The diagnosis is grim: fiscal cancer
By Tom Quiner
The diagnosis comes from a reliable “money doctor,” David M. Walker:
“We have been diagnosed with fiscal cancer.”
Mr. Walker is the retired Comptroller General for the Federal Government. I’ve been following him for a number of years and was pleased to see him interviewed in Dinesh D’ Souza’s hit movie, “2016: Obama’s America.”
For starters, Walker warns us that the national debt is much larger than the “official” $15 to 16 Trillion number being bandied about (what’s a trillion dollar difference between friends?).
That number doesn’t include a host of unfunded liabilities which the government has promised to pay to seniors, Baby Boomers, and others which ratchets up the real liability to $75 Trillion dollars, nearly a quarter of a million liability per legal American citizen.
I’ve watched loved ones die of cancer. It is painful beyond words. I don’t want to see my beloved country die of fiscal cancer, but that is the course we’re on if America doesn’t receive immediate treatment.
Bob Bixby who heads the non-partisan Concord Coalition isn’t sure if we’ll be hit with a sudden Greece-like crisis, or if it will unfold as “a long, slow erosion in the standard of living.”
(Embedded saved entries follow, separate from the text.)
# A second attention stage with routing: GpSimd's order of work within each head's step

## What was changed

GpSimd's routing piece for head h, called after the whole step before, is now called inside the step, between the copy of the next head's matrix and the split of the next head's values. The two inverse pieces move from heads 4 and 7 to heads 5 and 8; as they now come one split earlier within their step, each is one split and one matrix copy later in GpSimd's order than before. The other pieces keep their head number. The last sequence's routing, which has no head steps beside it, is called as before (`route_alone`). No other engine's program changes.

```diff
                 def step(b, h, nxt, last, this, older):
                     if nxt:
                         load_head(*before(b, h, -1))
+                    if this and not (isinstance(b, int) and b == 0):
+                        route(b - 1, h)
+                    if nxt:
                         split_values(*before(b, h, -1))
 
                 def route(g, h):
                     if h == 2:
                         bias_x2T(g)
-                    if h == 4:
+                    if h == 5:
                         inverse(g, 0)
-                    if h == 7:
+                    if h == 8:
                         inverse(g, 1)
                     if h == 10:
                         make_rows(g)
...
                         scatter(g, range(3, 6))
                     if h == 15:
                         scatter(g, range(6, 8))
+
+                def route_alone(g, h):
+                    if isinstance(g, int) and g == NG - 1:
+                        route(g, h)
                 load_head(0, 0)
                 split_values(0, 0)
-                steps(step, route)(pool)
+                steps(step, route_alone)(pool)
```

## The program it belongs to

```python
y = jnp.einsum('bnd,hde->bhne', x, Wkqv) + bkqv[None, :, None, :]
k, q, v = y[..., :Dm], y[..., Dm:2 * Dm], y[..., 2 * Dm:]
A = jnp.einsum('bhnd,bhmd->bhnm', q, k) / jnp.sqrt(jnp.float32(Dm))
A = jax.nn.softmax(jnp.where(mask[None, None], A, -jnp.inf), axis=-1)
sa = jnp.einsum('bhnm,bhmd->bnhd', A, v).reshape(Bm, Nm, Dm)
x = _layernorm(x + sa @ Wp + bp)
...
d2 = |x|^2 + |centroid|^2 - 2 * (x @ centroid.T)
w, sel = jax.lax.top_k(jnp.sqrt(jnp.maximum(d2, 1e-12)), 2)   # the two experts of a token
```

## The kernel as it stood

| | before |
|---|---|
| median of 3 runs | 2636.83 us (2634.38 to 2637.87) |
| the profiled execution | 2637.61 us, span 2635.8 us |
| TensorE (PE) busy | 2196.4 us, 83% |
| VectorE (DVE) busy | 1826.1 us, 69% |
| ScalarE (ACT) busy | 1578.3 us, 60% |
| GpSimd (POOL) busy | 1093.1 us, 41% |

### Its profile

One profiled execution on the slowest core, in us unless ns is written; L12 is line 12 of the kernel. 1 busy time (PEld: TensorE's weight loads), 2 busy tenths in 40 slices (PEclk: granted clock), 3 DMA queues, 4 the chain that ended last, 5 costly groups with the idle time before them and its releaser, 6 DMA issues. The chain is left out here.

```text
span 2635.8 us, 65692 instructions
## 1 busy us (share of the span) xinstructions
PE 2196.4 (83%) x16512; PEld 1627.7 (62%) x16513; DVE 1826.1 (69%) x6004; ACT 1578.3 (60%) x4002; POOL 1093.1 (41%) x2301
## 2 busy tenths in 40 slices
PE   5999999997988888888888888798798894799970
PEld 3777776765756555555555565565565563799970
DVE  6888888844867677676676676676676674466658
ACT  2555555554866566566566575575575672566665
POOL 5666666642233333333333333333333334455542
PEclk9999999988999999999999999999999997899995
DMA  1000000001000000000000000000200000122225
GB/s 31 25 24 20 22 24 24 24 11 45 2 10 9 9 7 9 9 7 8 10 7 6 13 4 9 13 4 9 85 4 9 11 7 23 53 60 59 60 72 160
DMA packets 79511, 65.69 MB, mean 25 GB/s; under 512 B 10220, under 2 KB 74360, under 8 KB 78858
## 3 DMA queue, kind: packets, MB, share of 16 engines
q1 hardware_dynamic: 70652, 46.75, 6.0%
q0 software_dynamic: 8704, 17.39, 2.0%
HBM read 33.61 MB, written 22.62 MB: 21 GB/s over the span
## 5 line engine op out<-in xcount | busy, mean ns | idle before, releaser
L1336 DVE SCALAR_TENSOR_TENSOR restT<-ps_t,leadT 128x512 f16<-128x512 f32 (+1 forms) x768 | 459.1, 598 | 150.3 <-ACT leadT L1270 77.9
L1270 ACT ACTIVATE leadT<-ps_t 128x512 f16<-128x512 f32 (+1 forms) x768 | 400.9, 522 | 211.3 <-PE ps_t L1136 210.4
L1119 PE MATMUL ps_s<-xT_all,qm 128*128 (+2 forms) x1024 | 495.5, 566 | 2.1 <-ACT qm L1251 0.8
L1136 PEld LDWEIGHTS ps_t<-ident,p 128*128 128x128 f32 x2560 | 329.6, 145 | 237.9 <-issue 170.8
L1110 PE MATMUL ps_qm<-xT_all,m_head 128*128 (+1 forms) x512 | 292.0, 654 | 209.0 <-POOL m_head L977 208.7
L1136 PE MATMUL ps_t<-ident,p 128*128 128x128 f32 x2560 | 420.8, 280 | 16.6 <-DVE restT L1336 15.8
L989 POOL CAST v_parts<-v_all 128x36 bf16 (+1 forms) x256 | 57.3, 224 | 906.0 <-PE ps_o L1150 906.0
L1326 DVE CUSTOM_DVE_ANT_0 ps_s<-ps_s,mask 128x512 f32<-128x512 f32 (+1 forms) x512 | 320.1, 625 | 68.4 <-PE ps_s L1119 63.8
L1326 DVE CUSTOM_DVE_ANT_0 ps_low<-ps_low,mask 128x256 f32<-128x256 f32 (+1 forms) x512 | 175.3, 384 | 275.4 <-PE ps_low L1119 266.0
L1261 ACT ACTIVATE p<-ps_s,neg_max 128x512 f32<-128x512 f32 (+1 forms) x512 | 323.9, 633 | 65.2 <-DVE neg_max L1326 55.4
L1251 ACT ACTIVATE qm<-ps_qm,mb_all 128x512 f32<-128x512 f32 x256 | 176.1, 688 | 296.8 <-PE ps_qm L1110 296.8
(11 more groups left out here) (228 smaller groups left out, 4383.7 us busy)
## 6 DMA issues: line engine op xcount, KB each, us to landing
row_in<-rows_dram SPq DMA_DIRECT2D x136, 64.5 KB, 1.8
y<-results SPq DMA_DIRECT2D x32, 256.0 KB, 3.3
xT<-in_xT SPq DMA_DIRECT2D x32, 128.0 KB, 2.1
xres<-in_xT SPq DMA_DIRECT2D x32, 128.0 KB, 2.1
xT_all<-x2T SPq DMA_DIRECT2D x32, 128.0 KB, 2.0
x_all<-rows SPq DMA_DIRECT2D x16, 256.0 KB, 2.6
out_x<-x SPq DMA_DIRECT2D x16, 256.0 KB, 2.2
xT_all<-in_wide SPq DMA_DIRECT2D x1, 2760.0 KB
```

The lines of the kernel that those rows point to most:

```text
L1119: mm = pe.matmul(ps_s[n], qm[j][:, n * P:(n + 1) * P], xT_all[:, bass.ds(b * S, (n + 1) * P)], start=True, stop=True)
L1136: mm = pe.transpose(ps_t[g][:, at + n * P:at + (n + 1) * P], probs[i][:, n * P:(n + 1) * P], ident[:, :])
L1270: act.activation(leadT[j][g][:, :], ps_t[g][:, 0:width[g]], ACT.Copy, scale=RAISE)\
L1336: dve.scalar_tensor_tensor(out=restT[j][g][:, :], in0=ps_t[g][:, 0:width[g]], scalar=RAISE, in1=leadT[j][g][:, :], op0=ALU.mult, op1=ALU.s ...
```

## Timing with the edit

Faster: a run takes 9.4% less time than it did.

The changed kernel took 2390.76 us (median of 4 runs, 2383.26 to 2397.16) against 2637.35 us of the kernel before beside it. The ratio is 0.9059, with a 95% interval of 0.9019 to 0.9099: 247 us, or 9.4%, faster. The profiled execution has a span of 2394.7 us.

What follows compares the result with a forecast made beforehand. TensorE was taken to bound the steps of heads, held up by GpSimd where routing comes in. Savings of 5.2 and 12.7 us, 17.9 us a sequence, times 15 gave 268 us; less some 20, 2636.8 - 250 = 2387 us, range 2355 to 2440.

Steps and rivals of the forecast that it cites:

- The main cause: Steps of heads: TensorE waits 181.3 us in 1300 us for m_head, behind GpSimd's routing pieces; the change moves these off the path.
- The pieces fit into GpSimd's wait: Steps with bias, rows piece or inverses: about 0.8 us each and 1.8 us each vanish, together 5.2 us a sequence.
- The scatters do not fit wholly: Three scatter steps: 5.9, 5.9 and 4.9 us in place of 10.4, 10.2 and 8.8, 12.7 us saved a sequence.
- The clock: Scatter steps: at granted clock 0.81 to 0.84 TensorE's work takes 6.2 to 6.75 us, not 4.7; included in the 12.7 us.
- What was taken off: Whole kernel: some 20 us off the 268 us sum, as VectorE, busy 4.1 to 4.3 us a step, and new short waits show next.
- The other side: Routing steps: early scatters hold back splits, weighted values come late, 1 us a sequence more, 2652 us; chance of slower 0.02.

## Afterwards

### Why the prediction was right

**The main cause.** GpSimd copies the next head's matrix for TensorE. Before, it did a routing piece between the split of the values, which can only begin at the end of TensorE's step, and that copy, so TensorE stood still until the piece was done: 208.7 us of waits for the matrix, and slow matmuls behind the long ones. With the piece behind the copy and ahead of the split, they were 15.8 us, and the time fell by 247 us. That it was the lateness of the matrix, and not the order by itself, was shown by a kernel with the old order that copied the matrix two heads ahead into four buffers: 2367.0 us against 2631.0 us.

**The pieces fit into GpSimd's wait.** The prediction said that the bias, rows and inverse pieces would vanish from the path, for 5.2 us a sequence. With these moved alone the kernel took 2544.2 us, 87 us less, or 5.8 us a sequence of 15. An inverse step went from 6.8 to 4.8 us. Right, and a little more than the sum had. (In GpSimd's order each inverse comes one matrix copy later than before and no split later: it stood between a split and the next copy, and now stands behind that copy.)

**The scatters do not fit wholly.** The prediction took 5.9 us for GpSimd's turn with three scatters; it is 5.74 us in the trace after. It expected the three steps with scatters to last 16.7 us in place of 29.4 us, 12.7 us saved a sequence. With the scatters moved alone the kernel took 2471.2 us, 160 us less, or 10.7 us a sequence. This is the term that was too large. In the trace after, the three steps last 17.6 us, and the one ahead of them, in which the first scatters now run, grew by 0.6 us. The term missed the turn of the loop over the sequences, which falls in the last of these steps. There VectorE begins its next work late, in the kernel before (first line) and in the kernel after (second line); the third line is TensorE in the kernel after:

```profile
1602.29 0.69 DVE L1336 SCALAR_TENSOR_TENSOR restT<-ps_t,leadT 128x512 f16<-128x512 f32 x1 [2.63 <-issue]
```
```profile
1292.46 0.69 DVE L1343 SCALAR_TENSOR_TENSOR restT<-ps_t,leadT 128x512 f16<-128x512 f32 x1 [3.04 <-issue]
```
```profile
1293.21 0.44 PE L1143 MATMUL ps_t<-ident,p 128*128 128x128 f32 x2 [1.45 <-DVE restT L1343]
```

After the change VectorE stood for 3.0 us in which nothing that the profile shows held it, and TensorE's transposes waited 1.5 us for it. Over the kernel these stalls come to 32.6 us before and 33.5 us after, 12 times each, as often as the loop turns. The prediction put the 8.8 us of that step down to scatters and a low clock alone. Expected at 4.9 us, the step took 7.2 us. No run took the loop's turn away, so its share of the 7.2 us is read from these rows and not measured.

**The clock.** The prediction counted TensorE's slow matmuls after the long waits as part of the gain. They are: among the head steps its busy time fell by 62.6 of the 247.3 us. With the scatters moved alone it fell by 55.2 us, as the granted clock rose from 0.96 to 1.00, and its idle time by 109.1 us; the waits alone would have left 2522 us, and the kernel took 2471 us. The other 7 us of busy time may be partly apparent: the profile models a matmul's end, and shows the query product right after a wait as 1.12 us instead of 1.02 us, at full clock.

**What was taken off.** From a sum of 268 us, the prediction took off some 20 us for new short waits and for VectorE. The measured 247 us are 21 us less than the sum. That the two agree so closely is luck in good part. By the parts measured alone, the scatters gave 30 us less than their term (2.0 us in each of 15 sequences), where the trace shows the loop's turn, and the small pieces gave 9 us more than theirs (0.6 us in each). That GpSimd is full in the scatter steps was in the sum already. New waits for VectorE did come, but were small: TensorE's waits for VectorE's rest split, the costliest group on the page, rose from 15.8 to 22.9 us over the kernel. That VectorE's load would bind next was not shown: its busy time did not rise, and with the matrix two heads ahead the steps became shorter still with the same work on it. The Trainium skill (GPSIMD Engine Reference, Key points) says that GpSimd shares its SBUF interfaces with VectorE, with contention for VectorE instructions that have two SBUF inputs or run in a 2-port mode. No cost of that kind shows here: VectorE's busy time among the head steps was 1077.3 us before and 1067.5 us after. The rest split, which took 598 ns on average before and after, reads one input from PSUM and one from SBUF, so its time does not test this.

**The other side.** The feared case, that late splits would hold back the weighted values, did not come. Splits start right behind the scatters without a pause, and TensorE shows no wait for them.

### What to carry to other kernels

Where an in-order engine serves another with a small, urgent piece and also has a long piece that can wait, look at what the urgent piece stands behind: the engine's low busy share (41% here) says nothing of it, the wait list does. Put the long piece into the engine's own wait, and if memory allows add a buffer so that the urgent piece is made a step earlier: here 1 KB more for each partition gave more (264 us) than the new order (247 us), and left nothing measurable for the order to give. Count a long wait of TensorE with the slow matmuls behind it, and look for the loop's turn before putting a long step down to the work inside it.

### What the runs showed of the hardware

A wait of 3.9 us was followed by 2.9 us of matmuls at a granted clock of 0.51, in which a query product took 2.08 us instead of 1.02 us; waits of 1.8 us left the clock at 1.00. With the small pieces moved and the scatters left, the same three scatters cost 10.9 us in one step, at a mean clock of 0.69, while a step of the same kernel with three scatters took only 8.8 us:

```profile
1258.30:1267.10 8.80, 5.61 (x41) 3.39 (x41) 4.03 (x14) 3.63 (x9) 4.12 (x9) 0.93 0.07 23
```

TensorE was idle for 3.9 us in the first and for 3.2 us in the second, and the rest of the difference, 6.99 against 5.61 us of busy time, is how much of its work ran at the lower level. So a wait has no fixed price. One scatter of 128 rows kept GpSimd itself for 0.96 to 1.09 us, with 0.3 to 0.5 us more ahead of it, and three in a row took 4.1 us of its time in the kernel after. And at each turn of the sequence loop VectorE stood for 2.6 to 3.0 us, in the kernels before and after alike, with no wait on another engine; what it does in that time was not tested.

We’re doing things to make the cancer spread. Take the social security trust fund. We’re using it to pay bills from the government’s general fund. We’ve used the money that was supposed to be set aside for retirement to expand government spending.
We’ve taken an asset, a trust fund, and turned it into a liability. We’ve blown our wad, but we still owe the money. The non-partisan Office of Budget and Management states bluntly:
“There are no economic assets in the Social Security trust fund.”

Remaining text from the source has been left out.